With respect to an expert-witness’ credibility, the court held that the plaintiff was entitled to fully explore the relationship between the defendant and his expert witnesses. During the trial, the trial court permitted plaintiff to present evidence that payments totaling almost $700,000 were made “by the defense or its agents” to defendant’s expert witnesses. Here, an insurance company represented the tortfeasor defendant.  The defense argued that this evidence was irrelevant because the insured did not have any direct financial relationship with any of the experts, and instructing the jury on payments made by “representatives of the defendant” or “defendant or its agents” improperly implied the existence of insurance. The Fifth DCA acknowledged that, typically, “introducing the subject of insurance where insurance is not a proper issue constitutes prejudicial error,” citing Herrera v. Moustafa, 96 So. 3d 1020, 1021 (Fla. 4th DCA 2012). Nevertheless, the court reasoned that:

A party may attack the credibility of a witness by exposing a potential bias. § 90.608(2), Fla. Stat. (2013). “A jury is entitled to know the extent of the financial connection between the party and the witness, and the cumulative amount a party has paid an expert during their relationship.” Allstate Ins. Co. v. Boecher, 733 So. 2d 993, 997 (Fla. 1999).

And that “whether the party has a direct relationship with any of the experts does not determine whether discovery of the doctor/law firm relationship or doctor/insurer relationship is allowed.” The purpose of § 90.608(2) is to expose any bias between the expert and the party, including ties between the litigants’ agents (e.g., lawyers and the insurer). The Fifth DCA cited the Herrera case again, which held that a party was entitled to show financial ties between an expert and a litigant by showing that the defense firm had paid the expert $330,000. Herrera, 96 So. 3d at 1021. The Fifth DCA did emphasize that the trial judge must permit evidence of possible bias without disclosing the actual existence of insurance.

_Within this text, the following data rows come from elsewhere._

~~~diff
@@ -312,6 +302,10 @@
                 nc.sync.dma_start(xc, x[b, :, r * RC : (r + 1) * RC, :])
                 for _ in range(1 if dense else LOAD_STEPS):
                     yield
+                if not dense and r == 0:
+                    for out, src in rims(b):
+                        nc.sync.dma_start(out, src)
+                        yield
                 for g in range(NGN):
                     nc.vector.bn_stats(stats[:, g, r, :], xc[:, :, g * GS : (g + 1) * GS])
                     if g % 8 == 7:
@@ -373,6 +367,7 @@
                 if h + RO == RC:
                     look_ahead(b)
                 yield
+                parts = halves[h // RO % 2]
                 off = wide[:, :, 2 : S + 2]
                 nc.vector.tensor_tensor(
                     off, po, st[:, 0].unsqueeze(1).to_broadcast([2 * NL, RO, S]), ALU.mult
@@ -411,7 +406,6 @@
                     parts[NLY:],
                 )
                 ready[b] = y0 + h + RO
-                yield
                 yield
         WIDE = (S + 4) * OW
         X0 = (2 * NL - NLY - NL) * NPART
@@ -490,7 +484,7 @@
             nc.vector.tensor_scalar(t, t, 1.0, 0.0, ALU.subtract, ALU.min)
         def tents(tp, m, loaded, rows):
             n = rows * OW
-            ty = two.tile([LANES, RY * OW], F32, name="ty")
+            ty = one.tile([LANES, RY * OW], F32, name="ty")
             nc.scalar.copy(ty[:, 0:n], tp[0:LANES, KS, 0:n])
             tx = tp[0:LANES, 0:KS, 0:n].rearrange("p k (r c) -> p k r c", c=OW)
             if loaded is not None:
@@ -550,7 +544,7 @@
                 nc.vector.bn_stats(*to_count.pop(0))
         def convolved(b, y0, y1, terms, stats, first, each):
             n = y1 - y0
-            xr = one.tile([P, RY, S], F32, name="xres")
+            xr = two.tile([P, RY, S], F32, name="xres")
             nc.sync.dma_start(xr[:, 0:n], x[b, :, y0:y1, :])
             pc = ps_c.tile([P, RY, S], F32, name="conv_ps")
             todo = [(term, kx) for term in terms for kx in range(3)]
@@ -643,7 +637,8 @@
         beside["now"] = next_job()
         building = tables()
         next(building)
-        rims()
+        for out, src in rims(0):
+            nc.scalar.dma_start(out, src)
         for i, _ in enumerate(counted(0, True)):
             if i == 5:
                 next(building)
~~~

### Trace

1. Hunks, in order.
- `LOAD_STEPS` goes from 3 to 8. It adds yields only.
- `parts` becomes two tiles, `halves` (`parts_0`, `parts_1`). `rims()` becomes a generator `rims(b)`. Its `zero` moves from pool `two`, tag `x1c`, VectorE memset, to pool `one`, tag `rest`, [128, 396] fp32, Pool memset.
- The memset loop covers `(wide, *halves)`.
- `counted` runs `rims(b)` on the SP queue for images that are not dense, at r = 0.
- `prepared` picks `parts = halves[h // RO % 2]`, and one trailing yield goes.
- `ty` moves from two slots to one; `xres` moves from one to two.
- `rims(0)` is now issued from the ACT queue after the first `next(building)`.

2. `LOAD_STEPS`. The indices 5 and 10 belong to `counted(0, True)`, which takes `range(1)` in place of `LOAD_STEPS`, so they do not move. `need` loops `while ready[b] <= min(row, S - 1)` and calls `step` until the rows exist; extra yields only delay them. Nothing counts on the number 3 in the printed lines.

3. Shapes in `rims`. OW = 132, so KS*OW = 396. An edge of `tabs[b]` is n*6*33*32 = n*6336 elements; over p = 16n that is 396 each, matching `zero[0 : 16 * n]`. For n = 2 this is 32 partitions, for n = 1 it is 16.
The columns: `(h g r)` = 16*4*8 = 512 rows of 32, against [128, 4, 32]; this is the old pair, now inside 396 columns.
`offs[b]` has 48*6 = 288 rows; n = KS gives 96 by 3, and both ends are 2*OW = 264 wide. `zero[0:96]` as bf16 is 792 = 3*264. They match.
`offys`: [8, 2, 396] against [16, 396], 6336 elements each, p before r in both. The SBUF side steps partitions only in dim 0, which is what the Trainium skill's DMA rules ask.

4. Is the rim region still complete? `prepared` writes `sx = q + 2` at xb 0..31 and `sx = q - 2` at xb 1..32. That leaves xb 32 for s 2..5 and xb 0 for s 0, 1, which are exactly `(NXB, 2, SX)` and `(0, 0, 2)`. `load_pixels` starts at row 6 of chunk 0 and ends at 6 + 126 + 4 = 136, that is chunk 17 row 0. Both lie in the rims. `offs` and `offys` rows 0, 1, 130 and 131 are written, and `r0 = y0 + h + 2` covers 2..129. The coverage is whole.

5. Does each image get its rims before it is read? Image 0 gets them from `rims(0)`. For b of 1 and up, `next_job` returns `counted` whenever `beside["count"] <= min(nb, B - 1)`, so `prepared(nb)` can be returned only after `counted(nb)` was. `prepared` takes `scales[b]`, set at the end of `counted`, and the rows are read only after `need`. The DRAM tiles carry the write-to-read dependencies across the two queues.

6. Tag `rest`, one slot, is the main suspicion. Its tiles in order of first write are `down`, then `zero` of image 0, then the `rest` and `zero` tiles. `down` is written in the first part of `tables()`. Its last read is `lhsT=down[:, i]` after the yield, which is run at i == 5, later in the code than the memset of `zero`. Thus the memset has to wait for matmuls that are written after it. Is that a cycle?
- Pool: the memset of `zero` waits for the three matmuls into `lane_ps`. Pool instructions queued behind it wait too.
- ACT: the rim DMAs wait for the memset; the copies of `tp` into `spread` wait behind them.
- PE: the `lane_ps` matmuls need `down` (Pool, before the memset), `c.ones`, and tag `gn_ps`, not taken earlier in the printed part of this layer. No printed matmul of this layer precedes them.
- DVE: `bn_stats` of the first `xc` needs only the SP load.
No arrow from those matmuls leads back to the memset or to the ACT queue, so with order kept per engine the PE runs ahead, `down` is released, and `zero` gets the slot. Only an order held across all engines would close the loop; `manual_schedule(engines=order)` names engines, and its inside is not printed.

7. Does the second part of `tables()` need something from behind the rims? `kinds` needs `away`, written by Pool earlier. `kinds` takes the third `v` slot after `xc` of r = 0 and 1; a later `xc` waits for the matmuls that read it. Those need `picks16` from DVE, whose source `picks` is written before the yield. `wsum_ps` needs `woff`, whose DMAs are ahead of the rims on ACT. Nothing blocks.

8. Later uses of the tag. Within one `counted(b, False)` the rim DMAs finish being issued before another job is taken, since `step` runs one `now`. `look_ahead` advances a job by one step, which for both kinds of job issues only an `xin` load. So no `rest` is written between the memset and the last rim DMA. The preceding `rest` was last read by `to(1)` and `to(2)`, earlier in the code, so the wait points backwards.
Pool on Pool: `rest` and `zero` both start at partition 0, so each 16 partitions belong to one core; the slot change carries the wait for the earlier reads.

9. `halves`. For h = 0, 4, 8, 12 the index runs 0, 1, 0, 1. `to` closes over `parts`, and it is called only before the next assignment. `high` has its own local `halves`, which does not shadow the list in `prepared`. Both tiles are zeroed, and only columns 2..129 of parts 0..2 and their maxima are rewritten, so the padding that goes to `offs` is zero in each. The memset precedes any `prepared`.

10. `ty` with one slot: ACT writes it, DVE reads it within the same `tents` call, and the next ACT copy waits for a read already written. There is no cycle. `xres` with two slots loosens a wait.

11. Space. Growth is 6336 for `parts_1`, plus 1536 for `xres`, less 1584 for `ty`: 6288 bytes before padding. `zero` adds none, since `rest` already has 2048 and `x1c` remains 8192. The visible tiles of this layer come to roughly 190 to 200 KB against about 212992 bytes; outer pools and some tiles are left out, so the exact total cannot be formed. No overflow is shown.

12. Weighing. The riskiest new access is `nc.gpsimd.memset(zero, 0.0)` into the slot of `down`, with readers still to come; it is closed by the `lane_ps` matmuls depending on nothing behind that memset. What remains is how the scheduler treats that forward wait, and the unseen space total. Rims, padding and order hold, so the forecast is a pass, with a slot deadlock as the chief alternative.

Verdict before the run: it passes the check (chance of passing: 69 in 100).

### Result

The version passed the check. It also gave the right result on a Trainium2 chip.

Second, the Fifth DCA denied a jury award of $50,000 for future medical expenses because the evidence was insufficient. The court reaffirmed that future medical expenses may only be awarded if it is reasonably certain to be incurred in the future. As part of that analysis, there must also be an evidentiary basis upon which the jury can, with reasonable certainty, determine the amount of those expenses.  A mere possibility that certain treatment might be obtained in the future cannot form the basis of an award of future medical expenses. Fasani v. Kowalski, 43 So. 3d 805, 812 (Fla. 3d DCA 2010).

In Vazquez, the experts testified that the Plaintiff did not need future surgery or follow-up treatment. And while the experts recognized that she may seek medications or chiropractic or physical therapy, neither expert thought it would be helpful. Therefore, “no competent, substantial evidence establishing that Ms. Martinez was reasonably certain to incur expenses for future medical treatment.”

Takeaways: When a Plaintiff is exploring an expert’s relationship with an insurance company, the court must be careful to permit evidence of bias (i.e., the relationship between the expert and the insurance company) without disclosing to the jury the existence of insurance. The court’s reasoning in this regard sanctions what amounts to a fig-leaf of sorts since some jurors might surmise that the plaintiff in a run-of-the-mill automobile negligence case does not have the resources to directly pay doctors $700,000 in fees. Nevertheless, it is fair to say that the court prioritized a party’s ability to attack an expert’s credibility over the need to guard against the disclosure of insurance and the potential prejudice arising therefrom.